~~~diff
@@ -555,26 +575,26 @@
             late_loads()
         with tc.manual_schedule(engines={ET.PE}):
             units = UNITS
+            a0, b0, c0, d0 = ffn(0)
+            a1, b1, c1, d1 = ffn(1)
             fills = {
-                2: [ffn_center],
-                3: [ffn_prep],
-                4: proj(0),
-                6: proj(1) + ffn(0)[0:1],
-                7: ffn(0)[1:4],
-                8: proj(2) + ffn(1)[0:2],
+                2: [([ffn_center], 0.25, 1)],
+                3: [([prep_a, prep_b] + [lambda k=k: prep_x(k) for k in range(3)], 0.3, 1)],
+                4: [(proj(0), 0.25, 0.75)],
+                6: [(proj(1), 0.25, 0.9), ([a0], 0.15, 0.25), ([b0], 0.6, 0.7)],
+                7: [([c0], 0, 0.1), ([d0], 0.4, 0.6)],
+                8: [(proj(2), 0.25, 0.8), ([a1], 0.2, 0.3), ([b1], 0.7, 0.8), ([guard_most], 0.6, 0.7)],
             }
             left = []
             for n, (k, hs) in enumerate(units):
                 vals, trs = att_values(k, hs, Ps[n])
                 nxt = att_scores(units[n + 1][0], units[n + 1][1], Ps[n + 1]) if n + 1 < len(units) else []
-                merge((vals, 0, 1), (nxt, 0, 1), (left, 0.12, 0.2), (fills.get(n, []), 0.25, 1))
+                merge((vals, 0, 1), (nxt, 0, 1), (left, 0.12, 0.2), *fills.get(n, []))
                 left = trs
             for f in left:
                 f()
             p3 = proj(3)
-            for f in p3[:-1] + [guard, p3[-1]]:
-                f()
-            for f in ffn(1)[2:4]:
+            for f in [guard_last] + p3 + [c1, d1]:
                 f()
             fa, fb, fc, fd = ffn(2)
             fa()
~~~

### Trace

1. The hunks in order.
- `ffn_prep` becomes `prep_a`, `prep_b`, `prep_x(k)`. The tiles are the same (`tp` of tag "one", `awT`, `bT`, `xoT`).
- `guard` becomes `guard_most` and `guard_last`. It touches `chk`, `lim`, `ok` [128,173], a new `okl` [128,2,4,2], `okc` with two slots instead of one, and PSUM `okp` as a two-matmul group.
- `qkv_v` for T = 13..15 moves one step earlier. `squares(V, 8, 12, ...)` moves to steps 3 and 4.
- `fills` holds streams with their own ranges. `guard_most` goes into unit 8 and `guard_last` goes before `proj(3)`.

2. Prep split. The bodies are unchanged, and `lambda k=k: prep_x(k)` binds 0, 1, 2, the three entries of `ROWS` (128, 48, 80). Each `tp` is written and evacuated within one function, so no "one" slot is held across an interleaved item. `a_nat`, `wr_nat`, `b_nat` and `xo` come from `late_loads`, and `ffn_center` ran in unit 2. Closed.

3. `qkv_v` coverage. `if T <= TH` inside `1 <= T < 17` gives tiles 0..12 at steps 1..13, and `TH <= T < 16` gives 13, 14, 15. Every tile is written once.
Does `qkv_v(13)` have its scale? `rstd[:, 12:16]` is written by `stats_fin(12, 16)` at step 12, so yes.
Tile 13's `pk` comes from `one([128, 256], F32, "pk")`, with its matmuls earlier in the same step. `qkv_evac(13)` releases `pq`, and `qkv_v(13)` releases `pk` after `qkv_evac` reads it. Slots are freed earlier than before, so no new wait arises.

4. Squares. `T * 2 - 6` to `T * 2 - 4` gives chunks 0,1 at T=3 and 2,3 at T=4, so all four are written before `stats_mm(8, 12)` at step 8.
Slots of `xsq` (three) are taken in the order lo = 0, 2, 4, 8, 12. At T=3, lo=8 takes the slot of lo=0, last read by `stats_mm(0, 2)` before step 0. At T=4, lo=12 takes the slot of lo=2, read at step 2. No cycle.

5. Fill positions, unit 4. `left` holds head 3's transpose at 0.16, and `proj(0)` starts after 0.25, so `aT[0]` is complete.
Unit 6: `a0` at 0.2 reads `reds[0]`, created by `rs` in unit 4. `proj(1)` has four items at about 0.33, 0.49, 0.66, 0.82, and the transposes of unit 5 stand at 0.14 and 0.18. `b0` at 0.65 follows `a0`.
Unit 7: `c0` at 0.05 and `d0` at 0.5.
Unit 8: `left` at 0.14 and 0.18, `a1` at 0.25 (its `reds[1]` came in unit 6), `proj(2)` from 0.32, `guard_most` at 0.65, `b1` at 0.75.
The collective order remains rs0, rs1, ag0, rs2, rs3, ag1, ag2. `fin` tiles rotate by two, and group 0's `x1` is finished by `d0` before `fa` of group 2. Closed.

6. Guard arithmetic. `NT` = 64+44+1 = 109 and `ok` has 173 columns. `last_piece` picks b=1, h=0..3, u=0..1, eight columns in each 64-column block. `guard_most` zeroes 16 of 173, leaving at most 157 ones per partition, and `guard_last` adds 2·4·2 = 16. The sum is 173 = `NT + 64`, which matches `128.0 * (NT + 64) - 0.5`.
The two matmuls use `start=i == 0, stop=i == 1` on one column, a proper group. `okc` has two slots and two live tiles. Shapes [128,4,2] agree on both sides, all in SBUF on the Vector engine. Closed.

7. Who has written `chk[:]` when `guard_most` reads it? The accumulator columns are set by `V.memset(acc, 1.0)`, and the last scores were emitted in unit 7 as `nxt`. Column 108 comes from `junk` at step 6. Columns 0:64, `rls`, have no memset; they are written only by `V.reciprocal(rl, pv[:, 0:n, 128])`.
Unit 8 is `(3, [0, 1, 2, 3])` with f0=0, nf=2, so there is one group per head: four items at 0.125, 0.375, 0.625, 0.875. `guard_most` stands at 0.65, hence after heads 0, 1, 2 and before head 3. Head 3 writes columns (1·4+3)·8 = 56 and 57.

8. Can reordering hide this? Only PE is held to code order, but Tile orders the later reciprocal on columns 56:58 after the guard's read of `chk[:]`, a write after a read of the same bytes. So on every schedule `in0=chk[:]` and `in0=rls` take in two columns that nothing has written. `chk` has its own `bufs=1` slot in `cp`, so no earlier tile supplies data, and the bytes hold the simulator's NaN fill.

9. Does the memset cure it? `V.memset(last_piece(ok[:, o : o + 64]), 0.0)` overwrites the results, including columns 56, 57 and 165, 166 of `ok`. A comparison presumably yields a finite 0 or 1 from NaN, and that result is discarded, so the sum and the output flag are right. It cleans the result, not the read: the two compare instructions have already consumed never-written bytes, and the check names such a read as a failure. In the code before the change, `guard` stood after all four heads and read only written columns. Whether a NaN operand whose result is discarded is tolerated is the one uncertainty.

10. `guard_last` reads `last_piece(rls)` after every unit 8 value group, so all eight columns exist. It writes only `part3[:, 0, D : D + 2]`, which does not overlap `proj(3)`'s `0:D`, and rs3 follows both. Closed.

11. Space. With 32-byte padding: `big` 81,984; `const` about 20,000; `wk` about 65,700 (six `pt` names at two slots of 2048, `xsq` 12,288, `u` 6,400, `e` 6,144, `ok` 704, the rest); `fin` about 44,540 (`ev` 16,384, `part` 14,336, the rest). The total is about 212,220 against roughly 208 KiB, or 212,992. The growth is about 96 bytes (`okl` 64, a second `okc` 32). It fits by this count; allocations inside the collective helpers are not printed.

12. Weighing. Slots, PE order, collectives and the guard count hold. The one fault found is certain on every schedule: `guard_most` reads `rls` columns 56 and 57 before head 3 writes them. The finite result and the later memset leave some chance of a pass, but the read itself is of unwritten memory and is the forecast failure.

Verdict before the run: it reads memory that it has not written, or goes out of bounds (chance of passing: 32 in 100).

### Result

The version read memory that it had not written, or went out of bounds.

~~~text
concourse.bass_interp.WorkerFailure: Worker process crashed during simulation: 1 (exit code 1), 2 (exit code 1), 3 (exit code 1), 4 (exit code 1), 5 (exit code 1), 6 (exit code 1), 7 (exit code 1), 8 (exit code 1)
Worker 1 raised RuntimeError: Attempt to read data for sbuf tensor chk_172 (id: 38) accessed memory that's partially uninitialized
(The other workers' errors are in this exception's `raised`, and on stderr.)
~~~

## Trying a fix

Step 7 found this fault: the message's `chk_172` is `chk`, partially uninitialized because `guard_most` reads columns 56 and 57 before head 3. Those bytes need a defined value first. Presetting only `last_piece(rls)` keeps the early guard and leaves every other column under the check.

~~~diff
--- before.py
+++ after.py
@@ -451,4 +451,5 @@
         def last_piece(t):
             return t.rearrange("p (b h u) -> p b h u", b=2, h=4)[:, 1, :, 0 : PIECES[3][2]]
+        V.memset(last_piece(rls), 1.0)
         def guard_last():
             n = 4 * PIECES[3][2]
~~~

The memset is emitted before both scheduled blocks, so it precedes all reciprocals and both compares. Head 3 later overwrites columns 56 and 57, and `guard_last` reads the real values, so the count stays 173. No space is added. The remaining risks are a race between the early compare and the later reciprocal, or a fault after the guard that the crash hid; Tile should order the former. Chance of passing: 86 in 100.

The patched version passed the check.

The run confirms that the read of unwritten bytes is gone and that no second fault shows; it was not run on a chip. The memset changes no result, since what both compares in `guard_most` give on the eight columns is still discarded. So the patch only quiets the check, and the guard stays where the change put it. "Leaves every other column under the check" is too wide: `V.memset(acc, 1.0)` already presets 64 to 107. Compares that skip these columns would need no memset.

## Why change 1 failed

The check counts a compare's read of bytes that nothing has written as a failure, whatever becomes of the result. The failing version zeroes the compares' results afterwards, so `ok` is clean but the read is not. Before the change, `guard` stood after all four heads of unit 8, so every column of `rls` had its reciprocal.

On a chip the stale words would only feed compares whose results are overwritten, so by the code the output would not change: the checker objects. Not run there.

==============================

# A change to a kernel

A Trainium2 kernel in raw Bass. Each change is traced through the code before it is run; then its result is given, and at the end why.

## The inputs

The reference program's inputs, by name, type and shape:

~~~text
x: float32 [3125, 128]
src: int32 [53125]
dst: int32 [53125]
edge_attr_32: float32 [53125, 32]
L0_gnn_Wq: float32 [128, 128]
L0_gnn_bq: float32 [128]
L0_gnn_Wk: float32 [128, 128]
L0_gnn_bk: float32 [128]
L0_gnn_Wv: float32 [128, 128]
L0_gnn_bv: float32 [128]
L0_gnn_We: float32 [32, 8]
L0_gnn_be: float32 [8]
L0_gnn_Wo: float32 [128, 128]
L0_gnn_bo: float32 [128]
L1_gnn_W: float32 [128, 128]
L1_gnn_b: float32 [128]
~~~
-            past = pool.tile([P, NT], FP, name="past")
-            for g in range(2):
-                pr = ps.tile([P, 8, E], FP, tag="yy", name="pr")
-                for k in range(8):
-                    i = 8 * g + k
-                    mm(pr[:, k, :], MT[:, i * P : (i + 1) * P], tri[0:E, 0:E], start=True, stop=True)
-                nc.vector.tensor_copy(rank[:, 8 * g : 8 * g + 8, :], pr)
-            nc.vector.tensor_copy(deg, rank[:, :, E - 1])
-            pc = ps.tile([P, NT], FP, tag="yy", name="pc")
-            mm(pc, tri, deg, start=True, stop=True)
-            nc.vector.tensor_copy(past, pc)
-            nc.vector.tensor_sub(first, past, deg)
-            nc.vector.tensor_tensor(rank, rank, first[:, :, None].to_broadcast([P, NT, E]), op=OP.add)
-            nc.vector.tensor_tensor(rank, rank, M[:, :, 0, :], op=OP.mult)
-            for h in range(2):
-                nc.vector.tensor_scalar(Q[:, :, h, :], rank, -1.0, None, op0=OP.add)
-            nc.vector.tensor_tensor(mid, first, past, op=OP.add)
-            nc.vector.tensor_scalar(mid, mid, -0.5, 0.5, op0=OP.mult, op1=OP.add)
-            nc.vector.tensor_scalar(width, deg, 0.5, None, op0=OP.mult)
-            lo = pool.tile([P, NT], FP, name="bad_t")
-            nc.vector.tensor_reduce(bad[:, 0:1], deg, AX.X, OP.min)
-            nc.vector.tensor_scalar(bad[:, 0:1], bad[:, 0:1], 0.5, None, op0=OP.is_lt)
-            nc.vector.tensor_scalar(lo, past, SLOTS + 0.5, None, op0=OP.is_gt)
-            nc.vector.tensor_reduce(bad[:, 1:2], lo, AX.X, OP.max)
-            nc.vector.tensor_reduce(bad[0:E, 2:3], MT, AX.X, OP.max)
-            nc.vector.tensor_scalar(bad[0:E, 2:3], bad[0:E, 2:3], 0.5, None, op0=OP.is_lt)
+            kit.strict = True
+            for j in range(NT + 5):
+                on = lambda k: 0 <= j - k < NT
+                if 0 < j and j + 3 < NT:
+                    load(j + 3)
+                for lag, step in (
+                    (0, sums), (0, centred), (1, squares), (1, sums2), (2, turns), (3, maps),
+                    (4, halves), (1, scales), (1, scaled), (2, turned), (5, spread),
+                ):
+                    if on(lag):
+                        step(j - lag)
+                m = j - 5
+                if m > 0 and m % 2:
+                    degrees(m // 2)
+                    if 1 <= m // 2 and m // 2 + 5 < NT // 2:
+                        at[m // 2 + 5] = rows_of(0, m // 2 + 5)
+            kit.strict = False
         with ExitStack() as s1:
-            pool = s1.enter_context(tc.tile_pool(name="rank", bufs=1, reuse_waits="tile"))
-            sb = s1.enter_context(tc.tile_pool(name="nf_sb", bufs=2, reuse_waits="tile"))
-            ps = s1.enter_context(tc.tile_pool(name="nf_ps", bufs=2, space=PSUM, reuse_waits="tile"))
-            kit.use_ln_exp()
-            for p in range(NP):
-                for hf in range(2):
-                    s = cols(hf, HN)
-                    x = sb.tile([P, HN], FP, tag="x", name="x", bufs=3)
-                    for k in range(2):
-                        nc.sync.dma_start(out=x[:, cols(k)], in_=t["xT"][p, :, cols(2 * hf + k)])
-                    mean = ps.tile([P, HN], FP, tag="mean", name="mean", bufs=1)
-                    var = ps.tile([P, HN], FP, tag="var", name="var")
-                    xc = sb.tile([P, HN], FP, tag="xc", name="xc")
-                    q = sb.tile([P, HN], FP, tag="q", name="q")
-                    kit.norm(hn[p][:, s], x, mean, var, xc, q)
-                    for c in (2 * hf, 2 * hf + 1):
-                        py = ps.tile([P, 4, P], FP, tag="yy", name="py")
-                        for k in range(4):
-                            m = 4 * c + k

==============================

Problem requirements: Reproduce, word for word and in full, only the lines above that start at the line with "holds streams with" and run through the line with "2. Prep split.", both ends included.

Response area:
- `fills` holds streams with their own ranges. `guard_most` goes into unit 8 and `guard_last` goes before `proj(3)`.

2. Prep split. The bodies are unchanged, and `lambda k=k: prep_x(k)` binds 0, 1, 2, the three entries of `ROWS` (128, 48, 80). Each `tp` is written and evacuated within one function, so no "one" slot is held across an interleaved item. `a_nat`, `wr_nat`, `b_nat` and `xo` come from `late_loads`, and `ffn_center` ran in unit 2. Closed.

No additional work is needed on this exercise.